Dr. Wang on the other hand, has an extremely packed schedule. On Mondays, Wednesdays, Fridays and Saturdays, he will be hard at work at his dental clinic. On Tuesdays and Thursdays he will be at the Tzu Chi Free Clinic, while on Sundays he will attend the study sessions or recycling activities. Not being able to understand Chinese, Dr. Wang initially relied on the tune to cue him on to the appropriate sign language action, and had scribbled down many explanatory notes in his manual. After a few months of intensive practice, Dr. Wang was proud to announce that on the day of the presentation, he had already memorized all three songs, and had even sung them very loudly while on stage.
Dr. Wang had wavered in his resolve once before, and during that period, he had not participated in Tzu Chi’s activities. However, a trip to the Jing Si Abode in Hualien had changed all that, and he returned to the fold of Tzu Chi. He recalls the words of Master De Rang: “Every day, when I strike the drum, my wish is that the sound will reverberate in all corners of the worlds and bring peace to all.” Touched by what he heard, Dr. Wang signed up for Tzu Chi’s volunteer training and this year, he officially became a commissioner of the organization.

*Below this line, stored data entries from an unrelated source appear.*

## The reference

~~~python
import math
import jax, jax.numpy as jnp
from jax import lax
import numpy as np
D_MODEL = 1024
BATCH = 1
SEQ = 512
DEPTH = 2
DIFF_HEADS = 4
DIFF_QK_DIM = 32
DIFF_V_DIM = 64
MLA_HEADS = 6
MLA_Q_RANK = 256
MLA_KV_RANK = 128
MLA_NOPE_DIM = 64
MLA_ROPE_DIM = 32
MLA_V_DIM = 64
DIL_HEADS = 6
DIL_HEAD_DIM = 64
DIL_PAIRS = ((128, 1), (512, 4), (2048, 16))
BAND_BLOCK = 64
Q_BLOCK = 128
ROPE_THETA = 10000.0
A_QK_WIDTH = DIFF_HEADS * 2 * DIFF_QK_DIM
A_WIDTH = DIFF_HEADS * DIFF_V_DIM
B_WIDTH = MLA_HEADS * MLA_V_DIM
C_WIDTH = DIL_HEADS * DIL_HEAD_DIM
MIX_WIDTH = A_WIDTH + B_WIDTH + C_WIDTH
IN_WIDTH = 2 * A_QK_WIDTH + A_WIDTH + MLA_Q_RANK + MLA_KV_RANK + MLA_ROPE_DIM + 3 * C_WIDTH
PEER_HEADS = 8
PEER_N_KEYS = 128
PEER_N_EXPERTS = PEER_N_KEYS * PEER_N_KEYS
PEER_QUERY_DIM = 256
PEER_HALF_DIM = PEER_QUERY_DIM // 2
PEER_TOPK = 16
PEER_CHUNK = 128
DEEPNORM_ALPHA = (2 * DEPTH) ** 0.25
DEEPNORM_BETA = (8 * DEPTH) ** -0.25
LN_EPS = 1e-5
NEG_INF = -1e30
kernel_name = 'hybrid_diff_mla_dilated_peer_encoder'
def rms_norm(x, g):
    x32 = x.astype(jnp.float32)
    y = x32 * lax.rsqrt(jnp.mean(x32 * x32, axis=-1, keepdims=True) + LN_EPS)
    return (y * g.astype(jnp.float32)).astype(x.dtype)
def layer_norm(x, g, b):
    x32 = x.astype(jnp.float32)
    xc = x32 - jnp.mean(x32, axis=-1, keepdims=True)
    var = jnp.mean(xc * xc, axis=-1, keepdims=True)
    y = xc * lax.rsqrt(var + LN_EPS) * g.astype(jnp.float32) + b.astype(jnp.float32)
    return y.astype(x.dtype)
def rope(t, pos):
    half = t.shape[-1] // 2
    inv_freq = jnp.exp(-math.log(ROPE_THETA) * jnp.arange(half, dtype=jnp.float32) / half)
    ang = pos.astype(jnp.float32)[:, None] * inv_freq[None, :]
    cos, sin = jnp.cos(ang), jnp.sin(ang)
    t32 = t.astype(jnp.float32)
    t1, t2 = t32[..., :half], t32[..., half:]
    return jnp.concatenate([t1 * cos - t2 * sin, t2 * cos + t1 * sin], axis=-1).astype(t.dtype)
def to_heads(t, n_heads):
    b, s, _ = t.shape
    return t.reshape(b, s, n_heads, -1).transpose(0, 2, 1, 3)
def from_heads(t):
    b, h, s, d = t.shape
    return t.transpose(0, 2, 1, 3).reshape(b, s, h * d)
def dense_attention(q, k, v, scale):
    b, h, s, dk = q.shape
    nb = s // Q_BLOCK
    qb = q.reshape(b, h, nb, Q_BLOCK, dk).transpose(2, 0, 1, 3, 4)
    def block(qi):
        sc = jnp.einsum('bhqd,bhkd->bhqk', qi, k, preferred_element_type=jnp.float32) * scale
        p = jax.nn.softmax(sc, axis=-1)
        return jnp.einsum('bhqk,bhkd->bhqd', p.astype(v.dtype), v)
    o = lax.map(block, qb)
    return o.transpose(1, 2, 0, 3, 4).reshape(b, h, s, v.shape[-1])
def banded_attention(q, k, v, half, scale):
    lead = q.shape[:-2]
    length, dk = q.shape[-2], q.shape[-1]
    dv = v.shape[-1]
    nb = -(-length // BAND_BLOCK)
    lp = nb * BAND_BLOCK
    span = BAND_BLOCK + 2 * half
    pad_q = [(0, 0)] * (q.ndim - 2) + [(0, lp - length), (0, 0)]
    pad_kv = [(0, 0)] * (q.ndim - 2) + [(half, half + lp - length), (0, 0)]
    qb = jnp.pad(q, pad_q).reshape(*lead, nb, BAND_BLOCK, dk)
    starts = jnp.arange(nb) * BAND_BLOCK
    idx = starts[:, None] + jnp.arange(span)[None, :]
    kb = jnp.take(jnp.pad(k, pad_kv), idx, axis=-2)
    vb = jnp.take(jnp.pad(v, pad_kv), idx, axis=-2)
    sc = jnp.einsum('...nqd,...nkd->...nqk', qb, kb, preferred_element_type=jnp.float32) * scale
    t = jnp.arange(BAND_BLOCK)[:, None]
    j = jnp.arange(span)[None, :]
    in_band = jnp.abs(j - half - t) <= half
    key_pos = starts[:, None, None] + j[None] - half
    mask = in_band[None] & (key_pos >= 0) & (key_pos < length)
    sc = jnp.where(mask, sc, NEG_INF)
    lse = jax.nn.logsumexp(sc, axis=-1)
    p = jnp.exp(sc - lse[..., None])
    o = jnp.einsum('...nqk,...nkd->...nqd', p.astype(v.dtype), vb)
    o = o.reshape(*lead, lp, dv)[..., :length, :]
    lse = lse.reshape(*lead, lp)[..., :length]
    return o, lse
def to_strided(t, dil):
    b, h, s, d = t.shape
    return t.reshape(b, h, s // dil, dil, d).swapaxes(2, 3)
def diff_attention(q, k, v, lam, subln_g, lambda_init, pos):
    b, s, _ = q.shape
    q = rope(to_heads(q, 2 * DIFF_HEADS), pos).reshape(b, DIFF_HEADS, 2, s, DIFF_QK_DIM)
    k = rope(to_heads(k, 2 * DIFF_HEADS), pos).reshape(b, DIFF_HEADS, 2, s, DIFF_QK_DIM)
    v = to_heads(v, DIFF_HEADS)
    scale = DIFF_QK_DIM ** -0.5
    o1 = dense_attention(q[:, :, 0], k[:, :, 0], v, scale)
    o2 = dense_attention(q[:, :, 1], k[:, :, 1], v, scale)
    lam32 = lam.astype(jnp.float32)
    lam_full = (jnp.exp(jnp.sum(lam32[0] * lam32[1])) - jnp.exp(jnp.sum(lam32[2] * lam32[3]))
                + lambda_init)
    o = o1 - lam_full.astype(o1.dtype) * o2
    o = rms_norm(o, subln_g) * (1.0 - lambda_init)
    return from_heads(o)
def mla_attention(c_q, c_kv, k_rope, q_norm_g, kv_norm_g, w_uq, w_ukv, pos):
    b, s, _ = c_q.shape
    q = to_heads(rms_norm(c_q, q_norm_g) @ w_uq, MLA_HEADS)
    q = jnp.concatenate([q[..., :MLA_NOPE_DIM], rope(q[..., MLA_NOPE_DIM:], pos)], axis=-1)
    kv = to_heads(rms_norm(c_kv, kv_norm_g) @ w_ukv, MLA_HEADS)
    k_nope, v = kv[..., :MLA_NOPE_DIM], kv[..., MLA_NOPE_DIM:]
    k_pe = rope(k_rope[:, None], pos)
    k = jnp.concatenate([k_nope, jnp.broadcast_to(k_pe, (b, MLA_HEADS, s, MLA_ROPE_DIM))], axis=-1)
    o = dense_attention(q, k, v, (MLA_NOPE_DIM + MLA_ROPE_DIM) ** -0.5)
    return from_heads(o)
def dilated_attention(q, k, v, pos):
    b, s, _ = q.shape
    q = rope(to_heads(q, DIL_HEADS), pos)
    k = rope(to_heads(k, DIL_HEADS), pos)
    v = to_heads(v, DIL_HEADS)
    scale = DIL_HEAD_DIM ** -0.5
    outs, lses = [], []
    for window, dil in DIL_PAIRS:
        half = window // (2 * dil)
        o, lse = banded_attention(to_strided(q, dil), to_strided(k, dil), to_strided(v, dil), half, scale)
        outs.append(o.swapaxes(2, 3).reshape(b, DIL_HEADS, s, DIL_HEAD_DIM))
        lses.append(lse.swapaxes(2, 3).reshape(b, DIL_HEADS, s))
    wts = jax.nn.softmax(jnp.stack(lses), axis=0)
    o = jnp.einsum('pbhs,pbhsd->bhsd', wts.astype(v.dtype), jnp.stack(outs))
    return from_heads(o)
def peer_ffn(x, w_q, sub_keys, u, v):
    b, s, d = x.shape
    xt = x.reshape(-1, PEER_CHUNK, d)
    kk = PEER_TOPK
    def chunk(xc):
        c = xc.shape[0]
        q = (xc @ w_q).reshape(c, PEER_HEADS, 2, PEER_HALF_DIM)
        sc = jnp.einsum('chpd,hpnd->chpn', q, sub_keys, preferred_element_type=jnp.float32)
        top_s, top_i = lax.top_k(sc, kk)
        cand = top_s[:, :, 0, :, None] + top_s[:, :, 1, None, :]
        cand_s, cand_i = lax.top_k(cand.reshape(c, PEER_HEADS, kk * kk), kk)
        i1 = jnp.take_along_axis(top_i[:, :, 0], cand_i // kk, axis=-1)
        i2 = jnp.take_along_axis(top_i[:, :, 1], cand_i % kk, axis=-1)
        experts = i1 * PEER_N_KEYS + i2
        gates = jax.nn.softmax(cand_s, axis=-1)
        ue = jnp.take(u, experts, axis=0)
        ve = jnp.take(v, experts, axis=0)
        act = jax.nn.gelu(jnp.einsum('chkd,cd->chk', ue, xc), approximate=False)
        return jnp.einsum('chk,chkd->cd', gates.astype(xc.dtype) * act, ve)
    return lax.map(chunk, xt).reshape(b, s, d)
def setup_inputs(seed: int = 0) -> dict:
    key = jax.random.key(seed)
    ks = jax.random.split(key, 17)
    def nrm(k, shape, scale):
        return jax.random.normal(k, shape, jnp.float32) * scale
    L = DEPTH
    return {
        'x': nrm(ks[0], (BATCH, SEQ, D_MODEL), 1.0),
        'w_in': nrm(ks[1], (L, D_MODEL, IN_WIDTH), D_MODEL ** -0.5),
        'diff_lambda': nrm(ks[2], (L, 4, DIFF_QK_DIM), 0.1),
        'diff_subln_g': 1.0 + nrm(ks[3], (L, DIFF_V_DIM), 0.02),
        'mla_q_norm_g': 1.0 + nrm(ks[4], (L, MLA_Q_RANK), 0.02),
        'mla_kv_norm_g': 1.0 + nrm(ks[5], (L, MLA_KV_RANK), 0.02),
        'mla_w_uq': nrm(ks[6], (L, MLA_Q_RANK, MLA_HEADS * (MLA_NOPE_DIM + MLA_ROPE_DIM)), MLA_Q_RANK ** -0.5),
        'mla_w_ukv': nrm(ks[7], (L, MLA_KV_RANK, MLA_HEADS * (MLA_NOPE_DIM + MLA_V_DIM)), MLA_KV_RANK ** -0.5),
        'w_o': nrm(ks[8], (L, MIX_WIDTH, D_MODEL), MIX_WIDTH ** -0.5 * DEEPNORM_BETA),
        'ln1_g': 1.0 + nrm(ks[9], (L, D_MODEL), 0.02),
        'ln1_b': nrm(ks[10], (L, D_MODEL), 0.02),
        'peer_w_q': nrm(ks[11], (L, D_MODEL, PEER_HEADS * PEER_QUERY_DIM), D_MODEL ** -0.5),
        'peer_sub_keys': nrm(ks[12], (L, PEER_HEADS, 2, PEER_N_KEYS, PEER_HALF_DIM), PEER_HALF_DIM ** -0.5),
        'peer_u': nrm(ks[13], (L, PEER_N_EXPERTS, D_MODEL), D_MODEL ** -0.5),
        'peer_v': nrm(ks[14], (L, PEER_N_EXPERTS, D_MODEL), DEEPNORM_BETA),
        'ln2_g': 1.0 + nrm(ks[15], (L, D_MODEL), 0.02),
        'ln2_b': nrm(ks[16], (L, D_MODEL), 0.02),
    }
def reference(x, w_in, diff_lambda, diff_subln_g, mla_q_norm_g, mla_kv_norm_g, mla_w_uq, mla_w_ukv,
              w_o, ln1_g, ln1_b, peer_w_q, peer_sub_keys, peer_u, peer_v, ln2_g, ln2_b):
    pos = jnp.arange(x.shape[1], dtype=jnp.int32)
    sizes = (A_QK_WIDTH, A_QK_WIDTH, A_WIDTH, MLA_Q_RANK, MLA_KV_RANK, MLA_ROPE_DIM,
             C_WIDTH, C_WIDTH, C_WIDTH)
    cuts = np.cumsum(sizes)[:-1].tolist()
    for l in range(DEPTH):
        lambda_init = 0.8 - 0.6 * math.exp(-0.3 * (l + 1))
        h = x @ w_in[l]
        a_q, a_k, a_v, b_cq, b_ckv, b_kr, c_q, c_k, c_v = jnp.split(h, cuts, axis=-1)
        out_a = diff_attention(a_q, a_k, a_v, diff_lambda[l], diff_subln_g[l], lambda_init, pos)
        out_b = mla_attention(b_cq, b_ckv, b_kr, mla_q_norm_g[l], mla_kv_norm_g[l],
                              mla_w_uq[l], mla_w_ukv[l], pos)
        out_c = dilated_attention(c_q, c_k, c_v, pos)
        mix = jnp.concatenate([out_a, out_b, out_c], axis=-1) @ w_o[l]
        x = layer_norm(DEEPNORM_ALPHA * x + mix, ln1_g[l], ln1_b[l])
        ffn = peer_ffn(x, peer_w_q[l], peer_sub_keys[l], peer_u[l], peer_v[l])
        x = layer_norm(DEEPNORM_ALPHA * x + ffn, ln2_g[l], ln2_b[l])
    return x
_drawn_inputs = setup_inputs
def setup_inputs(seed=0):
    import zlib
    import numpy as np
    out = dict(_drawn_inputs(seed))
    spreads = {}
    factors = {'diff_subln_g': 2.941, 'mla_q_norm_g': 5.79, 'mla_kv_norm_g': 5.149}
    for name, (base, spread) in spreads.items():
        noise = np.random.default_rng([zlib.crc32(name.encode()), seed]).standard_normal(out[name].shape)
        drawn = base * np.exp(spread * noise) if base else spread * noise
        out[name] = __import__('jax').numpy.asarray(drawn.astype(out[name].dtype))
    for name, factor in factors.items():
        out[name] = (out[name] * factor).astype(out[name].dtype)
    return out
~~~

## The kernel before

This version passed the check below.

Accepting the Unexpected with Joy
Dr. Xu had initially thought he would not be able to spare the time for the intensive rehearsals. His children were still young and he felt it would not be right if he left everything to his wife. However upon finding out that the stage adaptation needed more participants, he agreed to be part of the Dharma undertaking, and his wife later followed suit. Their 14 year old son also signed up after his exams, his interest piqued by watching his parents practice at home, and Dr. Xu made the necessary arrangements to have his other two and five year old children under the care of relatives.
Sign language facilitator Zeng Xiu Ling (Anne), has even specially made arrangements to teach the Xu family at their home, knowing that they have very little time to come for practice as they have to run a dental clinic and look after their children. The Xu family only signed up some three weeks before the debut of the stage adaptation, and Dr. Xu himself was entrusted with the role of the artist in the adaptation a week before. The family put in their best efforts and Dr. Xu accepted his new undertaking joyfully. Reflecting on the role, Dr. Xu shared that he saw in it, the image of himself in his younger days. Having attained some of his goals, he was not content and continued to pursue more of what life had to offer, causing himself much unhappiness.
Zeng also shares her own story: at the beginning of November 2013, as the practices became more frequent, she received a heartbreaking piece of news — her father, whom she had loved deeply, had passed away suddenly in an accident. As the eldest child, she shared the deepest bond with her father, and blamed herself for not making more frequent trips back to Malacca for visits. Her mother too, was not understanding of her. Under the care and encouragement of her fellow Tzu Chi volunteers, Zeng chose to put aside her grief and continue with her tasks at hand. At the conclusion of the adaptation, she did not forget to dedicate all the merits accrued to her late father.
Looking back to 2013, with four presentations of the stage adaptation over three days, TIMA members who had participated were filled with joy of Dharma. Sign language facilitator Lin Jin Yan describes the opportunity as “once in a lifetime”and hence worth every effort put in. The curtain has fallen over the stage, but TIMA members experience only a strong sense of mission and a heart full of gratitude as they continue to recruit more like-minded medical volunteers to tread the same path.